For the second time I'm rather disappointed with the "kit". The load block was really homemade looking, not at all as pictured. The fuel tube was glued(!) to the re-tapped brass center jet tube adapter. This had broken loose so I just brazed it to the fitting. This has to be cut to length for the 1/3 to 1/4 height suggested. A tube of RTV silicone is included to glue all this stuff together and stop vacuum leaks. So, silicone or JB weld, your choice[emoticon]

All in all the Professor's direct feed tube hook up would have been the way I should have gone if time allowed, which at this point, HAS cost me more time.

A note on the angled fuel spud tubes; if it has to be cut, to adjust length, instructions say to just cut straight! "It makes no difference in fuel delivery" So why send kits with the angled fuel tube? Mine was sent straight cut.



Thanks for the post.
I'm on to this LPG thing like white on rice. The "Boon Plan" let's go. I hope Prof' or someone will give us a lead to finding ALL the necessary fixin's to retro our genny to LPG. Just where do we find the 'load block'? with primer?


Posted By: 'nawlins on 10/27/08 08:46am

Old & Slow wrote:



SNIP


Thanks for the post.
I'm on to this LPG thing like white on rice. The "Boon Plan" let's go. I hope Prof' or someone will give us a lead to finding ALL the necessary fixin's to retro our genny to LPG. Just where do we find the 'load block'? with primer?


US Carbs sells the Garretson FN regulator for around $50, check the site. The "load block" can be a 3/8" gas rated gate valve as per the Professor's text. US Carb may sell their load blocks on special order, call them. I ordered a second carb, $36, from Pat's engines on line.

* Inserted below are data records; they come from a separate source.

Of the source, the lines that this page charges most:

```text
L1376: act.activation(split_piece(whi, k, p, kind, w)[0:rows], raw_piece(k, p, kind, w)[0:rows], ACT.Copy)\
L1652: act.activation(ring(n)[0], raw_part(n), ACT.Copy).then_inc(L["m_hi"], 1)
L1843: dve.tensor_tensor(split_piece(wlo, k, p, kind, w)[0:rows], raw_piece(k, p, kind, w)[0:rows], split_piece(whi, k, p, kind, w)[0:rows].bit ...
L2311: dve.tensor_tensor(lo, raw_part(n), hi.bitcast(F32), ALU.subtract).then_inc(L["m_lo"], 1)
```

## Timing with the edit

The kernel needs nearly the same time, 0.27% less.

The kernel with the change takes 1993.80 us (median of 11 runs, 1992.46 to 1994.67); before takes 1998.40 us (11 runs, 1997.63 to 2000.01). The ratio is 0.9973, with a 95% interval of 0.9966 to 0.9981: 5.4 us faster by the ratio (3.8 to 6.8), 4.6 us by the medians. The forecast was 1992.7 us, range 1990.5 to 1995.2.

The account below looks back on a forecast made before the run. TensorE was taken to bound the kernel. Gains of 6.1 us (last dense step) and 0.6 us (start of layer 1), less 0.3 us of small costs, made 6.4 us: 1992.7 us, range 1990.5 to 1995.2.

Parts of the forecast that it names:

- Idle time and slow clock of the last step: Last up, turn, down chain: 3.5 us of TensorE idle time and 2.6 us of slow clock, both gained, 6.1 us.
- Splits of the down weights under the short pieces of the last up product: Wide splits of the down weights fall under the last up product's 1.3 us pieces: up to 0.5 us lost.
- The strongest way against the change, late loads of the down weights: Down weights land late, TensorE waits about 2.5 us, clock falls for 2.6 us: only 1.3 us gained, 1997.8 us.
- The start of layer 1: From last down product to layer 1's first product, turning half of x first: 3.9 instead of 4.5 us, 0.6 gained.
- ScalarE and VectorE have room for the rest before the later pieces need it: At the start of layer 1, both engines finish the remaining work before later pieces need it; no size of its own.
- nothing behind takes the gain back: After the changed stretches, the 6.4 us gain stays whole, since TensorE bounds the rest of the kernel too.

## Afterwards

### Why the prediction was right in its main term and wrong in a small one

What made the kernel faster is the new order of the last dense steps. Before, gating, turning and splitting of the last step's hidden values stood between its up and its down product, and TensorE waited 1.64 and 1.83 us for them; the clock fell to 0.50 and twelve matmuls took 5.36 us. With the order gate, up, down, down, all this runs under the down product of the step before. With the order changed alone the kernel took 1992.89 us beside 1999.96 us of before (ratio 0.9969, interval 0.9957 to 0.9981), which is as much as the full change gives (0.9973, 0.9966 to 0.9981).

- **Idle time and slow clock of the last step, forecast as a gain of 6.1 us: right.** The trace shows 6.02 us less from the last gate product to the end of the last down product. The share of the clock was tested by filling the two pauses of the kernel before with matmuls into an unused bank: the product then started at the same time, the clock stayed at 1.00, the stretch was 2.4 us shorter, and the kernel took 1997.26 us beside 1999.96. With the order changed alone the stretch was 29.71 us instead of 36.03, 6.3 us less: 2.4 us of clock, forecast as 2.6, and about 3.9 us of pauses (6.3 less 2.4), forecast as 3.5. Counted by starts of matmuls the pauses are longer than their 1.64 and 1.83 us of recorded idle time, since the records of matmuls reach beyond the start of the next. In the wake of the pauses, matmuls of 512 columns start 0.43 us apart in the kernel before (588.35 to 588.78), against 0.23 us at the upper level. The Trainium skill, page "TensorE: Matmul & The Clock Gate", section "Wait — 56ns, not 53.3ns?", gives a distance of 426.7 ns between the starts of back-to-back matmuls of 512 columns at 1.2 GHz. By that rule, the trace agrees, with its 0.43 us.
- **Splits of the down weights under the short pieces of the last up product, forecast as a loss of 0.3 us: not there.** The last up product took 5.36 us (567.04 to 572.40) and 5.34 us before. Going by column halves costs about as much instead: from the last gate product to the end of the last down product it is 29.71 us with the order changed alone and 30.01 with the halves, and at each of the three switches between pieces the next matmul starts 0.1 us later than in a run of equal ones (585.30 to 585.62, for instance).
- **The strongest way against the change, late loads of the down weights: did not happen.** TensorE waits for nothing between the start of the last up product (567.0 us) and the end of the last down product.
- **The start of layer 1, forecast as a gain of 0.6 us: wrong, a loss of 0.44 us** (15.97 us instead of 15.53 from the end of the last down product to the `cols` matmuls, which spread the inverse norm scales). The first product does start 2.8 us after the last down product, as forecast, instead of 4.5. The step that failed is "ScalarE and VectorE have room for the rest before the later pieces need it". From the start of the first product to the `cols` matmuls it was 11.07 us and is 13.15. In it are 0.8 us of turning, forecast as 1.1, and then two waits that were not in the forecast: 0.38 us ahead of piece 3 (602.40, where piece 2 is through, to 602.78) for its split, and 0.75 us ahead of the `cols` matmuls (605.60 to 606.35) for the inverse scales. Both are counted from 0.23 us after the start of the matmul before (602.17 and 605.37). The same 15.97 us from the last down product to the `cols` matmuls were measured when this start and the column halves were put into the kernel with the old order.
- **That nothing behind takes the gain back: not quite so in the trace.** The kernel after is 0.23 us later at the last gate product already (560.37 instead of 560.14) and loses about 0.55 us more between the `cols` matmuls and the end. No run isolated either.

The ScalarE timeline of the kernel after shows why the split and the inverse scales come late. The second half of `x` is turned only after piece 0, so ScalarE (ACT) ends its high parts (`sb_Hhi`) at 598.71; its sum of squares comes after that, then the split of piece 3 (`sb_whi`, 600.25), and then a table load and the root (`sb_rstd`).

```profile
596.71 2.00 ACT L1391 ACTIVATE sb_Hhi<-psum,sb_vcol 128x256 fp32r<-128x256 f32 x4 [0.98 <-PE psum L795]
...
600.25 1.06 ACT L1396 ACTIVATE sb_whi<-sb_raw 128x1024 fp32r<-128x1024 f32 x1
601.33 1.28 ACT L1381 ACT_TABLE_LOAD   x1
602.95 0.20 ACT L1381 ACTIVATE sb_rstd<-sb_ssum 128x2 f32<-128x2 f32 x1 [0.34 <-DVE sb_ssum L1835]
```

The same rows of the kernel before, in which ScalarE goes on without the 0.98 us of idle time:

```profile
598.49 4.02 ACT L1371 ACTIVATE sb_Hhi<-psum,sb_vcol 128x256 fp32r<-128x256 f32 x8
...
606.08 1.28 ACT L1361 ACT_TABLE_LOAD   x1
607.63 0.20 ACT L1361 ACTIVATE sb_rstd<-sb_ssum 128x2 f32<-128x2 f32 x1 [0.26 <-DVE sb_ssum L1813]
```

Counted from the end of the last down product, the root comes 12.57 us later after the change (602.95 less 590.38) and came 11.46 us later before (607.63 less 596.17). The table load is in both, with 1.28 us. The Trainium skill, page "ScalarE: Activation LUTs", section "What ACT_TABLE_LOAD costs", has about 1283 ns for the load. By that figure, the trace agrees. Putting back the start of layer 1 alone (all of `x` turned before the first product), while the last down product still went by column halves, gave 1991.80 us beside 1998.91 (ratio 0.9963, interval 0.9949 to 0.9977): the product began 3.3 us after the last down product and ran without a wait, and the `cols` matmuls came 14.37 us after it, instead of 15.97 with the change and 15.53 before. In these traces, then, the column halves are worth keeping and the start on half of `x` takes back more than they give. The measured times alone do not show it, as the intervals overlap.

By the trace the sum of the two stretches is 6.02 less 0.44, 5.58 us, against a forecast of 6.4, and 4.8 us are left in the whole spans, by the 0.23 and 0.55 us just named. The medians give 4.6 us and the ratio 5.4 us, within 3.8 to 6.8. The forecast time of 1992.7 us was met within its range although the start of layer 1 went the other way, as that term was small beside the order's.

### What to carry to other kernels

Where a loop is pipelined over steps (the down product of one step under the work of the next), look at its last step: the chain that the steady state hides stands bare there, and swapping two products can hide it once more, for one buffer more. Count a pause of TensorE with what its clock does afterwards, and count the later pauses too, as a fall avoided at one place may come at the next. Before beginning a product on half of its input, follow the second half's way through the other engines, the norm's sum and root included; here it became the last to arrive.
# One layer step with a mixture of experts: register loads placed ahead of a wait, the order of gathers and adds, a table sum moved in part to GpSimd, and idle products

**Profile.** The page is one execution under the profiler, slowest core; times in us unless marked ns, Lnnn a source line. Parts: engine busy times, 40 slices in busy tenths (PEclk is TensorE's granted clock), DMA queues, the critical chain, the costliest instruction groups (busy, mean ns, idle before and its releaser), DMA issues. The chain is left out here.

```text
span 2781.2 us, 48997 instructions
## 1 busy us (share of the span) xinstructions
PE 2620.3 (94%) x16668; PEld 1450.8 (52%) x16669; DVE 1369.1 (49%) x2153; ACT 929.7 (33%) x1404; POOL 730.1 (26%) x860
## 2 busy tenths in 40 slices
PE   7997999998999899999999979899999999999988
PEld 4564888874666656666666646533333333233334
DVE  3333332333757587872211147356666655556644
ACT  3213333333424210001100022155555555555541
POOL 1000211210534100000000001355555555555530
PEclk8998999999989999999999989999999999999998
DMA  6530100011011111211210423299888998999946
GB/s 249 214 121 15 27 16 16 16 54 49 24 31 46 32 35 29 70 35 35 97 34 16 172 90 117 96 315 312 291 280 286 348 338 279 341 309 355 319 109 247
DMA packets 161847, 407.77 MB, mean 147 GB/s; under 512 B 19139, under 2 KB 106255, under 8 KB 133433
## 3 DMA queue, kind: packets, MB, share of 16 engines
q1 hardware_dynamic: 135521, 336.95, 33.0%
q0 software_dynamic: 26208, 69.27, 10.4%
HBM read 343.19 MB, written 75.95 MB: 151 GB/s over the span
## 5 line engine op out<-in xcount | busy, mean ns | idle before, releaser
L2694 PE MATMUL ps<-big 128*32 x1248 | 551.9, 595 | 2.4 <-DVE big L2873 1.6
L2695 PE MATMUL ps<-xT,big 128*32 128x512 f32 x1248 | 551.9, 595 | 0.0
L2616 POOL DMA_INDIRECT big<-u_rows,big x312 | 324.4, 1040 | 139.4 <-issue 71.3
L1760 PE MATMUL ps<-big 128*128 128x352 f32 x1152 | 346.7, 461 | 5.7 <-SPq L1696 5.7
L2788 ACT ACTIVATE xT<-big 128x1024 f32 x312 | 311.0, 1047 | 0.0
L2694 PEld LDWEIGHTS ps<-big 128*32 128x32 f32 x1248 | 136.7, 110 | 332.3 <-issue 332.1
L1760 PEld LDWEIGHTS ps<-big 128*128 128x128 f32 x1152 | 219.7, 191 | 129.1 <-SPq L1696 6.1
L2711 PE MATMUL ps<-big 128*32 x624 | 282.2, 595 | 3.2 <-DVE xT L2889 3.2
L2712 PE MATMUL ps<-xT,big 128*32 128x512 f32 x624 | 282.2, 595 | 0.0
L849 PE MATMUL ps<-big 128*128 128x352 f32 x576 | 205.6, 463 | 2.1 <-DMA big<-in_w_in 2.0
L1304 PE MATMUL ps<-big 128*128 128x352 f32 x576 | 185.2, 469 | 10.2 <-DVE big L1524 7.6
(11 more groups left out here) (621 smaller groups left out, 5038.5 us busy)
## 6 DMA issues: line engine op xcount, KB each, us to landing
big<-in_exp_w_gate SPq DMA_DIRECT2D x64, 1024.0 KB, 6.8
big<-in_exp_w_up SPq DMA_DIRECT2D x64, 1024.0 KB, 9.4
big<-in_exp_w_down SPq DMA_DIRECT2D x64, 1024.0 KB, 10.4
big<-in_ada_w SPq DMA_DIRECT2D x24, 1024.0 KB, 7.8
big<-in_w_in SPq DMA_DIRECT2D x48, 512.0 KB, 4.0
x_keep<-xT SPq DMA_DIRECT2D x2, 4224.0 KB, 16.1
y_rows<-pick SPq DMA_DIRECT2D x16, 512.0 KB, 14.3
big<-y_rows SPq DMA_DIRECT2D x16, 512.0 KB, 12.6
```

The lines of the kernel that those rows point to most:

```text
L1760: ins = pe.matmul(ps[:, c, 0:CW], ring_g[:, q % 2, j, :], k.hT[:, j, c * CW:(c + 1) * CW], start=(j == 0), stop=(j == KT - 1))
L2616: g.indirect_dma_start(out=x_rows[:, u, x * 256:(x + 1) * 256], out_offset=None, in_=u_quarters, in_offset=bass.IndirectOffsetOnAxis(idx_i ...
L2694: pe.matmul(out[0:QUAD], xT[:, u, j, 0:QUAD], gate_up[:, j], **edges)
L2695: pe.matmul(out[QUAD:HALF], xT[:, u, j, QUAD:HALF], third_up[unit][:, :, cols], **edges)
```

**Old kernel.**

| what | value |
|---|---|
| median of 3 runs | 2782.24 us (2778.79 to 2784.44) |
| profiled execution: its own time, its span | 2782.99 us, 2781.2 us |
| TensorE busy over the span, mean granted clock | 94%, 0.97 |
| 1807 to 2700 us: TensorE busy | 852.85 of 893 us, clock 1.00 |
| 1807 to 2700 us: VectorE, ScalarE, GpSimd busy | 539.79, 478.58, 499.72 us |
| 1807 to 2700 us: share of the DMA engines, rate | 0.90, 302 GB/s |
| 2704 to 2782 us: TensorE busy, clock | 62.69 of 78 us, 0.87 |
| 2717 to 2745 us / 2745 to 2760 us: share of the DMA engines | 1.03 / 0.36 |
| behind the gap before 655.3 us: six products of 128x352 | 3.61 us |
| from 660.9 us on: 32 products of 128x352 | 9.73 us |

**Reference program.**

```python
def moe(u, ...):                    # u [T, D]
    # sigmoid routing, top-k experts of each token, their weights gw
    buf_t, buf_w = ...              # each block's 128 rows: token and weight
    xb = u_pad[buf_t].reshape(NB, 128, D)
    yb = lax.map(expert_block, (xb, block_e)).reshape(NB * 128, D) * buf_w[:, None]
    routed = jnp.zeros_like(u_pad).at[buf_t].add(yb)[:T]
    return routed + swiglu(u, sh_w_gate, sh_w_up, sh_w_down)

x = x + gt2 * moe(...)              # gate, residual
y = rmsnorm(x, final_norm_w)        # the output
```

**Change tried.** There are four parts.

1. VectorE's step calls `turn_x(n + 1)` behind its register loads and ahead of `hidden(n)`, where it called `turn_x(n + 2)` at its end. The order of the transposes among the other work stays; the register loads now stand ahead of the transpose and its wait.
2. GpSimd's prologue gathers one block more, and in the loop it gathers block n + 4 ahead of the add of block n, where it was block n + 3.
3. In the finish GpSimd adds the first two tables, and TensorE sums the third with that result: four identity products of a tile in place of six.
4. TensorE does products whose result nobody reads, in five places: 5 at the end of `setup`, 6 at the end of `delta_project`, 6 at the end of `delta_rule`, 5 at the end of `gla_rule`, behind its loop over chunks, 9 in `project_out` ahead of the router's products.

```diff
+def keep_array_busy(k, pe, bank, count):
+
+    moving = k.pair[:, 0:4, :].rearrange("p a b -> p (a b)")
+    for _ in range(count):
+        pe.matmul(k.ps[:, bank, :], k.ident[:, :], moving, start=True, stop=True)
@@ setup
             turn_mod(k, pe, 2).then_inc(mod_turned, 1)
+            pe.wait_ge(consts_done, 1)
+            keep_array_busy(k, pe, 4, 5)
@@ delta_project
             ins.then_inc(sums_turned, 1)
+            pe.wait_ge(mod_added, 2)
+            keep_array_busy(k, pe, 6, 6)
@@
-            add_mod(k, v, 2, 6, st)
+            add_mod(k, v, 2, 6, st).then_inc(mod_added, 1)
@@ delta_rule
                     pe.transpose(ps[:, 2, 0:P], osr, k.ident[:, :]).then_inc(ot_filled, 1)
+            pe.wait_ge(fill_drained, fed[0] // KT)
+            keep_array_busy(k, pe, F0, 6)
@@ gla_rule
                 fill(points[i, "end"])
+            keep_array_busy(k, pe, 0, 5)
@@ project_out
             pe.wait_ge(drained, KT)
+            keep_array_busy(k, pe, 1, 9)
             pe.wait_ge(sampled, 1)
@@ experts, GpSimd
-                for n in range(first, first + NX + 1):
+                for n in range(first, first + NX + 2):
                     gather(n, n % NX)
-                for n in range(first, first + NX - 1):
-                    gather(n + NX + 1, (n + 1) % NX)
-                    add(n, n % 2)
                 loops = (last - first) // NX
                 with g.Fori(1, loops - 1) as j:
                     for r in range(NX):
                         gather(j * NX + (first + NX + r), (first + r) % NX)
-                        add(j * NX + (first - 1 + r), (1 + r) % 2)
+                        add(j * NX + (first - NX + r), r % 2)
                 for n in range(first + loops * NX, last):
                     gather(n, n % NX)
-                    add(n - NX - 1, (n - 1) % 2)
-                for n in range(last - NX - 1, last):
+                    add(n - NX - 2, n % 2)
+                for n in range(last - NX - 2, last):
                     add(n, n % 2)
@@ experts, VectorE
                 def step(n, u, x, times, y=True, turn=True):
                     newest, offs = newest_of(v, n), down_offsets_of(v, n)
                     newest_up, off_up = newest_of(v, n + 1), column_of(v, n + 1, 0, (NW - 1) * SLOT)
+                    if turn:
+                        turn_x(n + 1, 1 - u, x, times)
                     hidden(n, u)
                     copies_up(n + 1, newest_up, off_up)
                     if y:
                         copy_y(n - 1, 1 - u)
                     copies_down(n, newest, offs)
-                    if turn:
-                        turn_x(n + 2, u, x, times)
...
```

Or, you can order the kit from US Carb, as you know. Everything revolves around how handy you may be with tools. US Carb will do the conversion for you if you send them a carburetor. I think they quoted me around $40 labor, again, please check their site.


Posted By: 'nawlins on 10/30/08 06:23pm

I found time today to run my newly converted NG GX-200 generator with our 13.5 BTU Duo-Therm as load. No problems, runs great, 124vac@61hz.

Operation is much easier now that I have a regulator and load block than earlier post using suicide hose and none of the above. When load changes, GX200 quickly adjusts without the faint puff of smoke when running gasoline. Spark screen and plug look very clean after the 4 hour load test.

I’ll cobble my propane hoses in order when time permits to log the dual fuel load block changes for any future hurricane usage.

I would love to get my hands on a thermal meter and exhaust analyzer to double check my “toward” lean run settings with the load block as per US Carb instructions.

Question;

If 10245.54 BTUs equals 3KW, the cooler running engine comments over burning gasoline has me a bit puzzled. My generator, under load, felt to be running just as hot as when running gasoline. How does a heat engine put out same power with less heat?

Cheers


Posted By: Old & Slow on 10/31/08 05:23pm

It's great you took the time to report on the LPG conversion. For me, this conversion has been on my mind for a long time. Failure to follow through and learn all the parts and how they work together is evident from my past posts. Several questions. Is it your finding then, no loss of power? Is it easy to start? Do you need to always re-adjust the load bank? From what I understand the choke is no longer needed? If I use a unit with electric start, will it need the electric primer as reported? Any other info' will be appreciated.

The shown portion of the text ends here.